# Task goal:
Go through the lines below. Copy those with "mixing".

# Extracted information:
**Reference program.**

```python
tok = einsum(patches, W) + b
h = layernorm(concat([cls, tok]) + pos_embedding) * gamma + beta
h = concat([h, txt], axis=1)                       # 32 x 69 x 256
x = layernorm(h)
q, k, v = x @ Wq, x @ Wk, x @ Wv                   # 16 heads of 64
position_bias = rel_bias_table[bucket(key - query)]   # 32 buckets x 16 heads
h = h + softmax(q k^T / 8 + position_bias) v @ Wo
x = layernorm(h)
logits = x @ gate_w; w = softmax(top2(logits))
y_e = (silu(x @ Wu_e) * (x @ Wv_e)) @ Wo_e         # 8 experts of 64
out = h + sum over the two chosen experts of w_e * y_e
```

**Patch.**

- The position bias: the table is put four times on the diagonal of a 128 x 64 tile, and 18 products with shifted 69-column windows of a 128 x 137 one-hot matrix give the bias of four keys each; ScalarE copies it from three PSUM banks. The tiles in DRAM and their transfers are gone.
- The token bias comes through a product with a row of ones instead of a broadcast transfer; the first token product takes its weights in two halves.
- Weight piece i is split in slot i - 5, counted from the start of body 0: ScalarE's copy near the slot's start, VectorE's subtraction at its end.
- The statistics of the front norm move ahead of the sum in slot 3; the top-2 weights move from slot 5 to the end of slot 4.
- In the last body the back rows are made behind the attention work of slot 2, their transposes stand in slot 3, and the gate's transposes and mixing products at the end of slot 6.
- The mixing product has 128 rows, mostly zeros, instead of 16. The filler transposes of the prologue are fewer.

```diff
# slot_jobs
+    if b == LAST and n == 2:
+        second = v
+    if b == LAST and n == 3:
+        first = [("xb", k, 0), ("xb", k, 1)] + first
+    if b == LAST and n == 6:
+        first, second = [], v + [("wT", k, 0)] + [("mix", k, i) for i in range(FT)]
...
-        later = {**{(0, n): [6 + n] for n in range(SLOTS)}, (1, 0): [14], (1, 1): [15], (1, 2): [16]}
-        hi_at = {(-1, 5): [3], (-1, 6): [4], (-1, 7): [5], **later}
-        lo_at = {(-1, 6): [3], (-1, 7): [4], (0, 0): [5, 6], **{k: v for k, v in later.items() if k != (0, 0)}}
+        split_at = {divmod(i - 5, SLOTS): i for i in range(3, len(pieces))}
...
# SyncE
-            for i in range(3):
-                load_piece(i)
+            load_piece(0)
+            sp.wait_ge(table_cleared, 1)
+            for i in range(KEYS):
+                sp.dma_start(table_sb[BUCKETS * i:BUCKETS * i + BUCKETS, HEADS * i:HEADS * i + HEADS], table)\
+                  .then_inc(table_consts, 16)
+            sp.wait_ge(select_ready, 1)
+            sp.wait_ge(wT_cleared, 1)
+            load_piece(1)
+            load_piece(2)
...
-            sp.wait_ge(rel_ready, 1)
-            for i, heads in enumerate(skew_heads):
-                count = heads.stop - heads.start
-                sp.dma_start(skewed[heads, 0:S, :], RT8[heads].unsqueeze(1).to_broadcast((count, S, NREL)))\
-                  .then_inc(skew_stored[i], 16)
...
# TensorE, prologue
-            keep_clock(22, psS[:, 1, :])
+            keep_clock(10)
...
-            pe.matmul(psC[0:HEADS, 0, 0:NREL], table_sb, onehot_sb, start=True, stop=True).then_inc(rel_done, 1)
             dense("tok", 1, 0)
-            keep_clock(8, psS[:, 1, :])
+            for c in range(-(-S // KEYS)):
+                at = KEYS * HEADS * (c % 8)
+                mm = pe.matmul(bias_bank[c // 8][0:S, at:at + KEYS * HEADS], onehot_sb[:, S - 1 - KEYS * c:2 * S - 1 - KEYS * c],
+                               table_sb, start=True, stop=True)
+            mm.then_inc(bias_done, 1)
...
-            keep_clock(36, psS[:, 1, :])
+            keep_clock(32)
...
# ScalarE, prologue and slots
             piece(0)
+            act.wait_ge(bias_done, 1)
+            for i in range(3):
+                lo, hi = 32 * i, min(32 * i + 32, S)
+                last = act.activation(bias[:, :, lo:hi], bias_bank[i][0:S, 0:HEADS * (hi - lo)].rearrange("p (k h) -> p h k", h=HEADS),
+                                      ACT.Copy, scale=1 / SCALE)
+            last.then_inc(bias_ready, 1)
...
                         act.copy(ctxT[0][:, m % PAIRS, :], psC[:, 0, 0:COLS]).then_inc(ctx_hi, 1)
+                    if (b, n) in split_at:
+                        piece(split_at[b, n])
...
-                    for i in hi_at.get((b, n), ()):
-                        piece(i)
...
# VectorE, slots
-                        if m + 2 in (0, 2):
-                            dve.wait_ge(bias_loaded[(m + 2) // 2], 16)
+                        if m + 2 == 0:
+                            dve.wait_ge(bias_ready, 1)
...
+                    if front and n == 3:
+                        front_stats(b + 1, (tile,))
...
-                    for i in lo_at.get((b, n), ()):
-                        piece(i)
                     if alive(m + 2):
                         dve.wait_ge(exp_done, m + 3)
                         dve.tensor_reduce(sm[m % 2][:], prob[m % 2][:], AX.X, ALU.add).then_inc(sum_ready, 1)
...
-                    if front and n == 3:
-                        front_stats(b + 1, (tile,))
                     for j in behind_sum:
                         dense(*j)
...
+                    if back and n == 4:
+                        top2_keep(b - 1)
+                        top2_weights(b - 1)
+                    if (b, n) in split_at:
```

# Task result:
- In the last body the back rows are made behind the attention work of slot 2, their transposes stand in slot 3, and the gate's transposes and mixing products at the end of slot 6.
- The mixing product has 128 rows, mostly zeros, instead of 16. The filler transposes of the prologue are fewer.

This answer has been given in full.